Statistical Analysis and Data Mining

Unlocking Insights Through Statistical Innovation
Publisher: WILEYISSN: 1932-1864Frequency: 6 issues/year

Statistical Analysis and Data Mining is a leading journal published by WILEY, dedicated to exploring the latest advancements in statistical methods and data mining techniques. With an ISSN of 1932-1864 and an E-ISSN of 1932-1872, this journal serves as a significant platform for researchers and professionals in statistical analysis, computer science applications, and information systems. Covering a wide range of topics from innovative analytical methodologies to emerging data mining algorithms, the journal aims to disseminate high-quality research that contributes to the evolving landscape of data science. Ranked in the Q2 category for the fields of Analysis, Computer Science Applications, and Information Systems in 2023, it emphasizes its relevance and impact within academia. While it offers limited Open Access options, the insights shared in this publication are integral for those wishing to stay ahead in fast-paced research and data-driven industries. Since its inception in 2008 and continuing through 2024, Statistical Analysis and Data Mining invites submissions that reflect rigorous empirical research coupled with practical implications, making it a vital resource for the academic community.

Statistics in Biosciences

Unlocking Biological Mysteries with Statistical Expertise
Publisher: SPRINGERISSN: 1867-1764Frequency: 3 issues/year

Statistics in Biosciences is a distinguished journal published by Springer, focusing on the innovative interplay between statistical methodologies and biosciences. Established in 2009, this journal aims to provide a platform for the dissemination of cutting-edge research in statistical applications within biochemistry, genetics, and molecular biology. With an impressive impact factor and a distinguished ranking in multiple categories, including Q2 in Biochemistry, Genetics and Molecular Biology (miscellaneous) and Q3 in Statistics and Probability, it serves as a crucial resource for researchers, professionals, and students seeking to deepen their understanding of statistical applications in biological contexts. The journal is accessible through traditional subscription models, ensuring that high-quality research remains available to a wide audience. Featuring contributions that advance statistical theory and application in the biosciences, Statistics in Biosciences is committed to fostering collaboration and innovation in a rapidly evolving scientific landscape.
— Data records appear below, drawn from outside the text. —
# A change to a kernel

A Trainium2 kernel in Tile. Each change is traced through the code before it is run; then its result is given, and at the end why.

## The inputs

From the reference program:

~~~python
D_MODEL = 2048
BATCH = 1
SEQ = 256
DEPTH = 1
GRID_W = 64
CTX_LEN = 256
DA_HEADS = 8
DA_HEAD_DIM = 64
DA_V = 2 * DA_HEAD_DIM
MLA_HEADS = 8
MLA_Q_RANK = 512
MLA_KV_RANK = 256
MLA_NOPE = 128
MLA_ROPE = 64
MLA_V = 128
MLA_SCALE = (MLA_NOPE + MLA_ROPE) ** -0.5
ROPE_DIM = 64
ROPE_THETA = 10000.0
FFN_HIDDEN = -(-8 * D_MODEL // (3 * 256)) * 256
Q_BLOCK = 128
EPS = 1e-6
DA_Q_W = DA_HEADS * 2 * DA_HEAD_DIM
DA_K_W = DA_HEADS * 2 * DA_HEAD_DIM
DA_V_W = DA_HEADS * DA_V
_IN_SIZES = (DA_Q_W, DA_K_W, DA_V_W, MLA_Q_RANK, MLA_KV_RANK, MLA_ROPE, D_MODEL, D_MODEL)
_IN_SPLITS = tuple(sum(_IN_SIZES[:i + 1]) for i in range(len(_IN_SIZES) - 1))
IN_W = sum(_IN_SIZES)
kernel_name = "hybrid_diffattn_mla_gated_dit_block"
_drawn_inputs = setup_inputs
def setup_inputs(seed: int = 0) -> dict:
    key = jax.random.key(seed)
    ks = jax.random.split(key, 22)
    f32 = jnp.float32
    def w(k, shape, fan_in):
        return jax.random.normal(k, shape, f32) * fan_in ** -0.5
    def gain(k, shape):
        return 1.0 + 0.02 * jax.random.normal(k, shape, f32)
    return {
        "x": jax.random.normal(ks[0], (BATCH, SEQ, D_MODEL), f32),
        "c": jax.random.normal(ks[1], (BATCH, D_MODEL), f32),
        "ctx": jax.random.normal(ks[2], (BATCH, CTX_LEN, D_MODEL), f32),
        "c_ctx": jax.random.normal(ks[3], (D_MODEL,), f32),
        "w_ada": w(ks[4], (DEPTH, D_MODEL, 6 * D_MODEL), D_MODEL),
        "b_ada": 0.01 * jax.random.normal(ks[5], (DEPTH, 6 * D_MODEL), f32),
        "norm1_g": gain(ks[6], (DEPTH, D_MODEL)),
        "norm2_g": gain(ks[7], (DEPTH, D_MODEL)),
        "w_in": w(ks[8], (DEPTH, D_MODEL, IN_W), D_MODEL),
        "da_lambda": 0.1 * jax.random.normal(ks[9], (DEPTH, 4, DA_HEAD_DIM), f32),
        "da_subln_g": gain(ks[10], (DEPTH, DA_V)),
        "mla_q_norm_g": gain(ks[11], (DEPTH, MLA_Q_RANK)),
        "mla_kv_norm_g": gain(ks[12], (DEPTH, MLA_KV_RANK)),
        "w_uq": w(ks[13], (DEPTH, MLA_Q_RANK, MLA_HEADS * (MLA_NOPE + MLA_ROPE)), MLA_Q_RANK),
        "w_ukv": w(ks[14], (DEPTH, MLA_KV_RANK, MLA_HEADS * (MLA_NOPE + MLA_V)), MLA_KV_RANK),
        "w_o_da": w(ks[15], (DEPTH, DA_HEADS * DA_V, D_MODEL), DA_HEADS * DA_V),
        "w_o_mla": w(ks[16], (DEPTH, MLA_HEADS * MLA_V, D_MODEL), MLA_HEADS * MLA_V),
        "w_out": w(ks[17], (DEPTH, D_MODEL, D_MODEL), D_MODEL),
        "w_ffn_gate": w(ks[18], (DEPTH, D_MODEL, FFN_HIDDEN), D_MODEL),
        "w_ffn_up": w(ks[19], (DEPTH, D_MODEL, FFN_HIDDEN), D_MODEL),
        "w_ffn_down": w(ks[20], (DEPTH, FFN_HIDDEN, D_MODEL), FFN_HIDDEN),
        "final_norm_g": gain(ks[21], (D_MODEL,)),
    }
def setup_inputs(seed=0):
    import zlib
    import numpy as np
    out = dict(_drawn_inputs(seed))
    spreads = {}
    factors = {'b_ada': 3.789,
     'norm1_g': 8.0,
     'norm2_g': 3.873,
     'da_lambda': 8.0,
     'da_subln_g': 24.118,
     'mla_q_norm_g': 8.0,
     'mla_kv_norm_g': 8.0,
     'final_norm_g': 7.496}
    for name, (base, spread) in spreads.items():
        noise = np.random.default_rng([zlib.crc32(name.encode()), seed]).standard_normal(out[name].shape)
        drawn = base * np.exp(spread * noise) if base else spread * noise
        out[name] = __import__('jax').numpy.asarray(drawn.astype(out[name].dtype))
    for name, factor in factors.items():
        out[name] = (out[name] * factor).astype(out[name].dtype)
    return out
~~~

Statistical Methods and Applications

Unveiling robust methodologies for real-world impact.
Publisher: SPRINGER HEIDELBERGISSN: 1618-2510Frequency: 5 issues/year

Statistical Methods and Applications is a leading journal published by SPRINGER HEIDELBERG, dedicated to advancing the field of statistics and its applications in various domains. With an ISSN of 1618-2510 and an E-ISSN of 1613-981X, this journal serves as a vital resource for researchers and professionals looking to explore innovative statistical methodologies and their practical implications. The journal has demonstrated a notable influence within the scholarly community, ranked Q3 in both Statistics and Probability and Statistics, Probability and Uncertainty categories as of 2023. Covering a scope that spans from its inception in 1996 to the present, Statistical Methods and Applications provides robust platforms for empirical studies, theoretical advancements, and applied statistics. Although currently not open access, the journal is well-regarded for its rigorous peer-review process and commitment to high-quality research, making it an essential read for anyone dedicated to enhancing their statistical knowledge and expertise.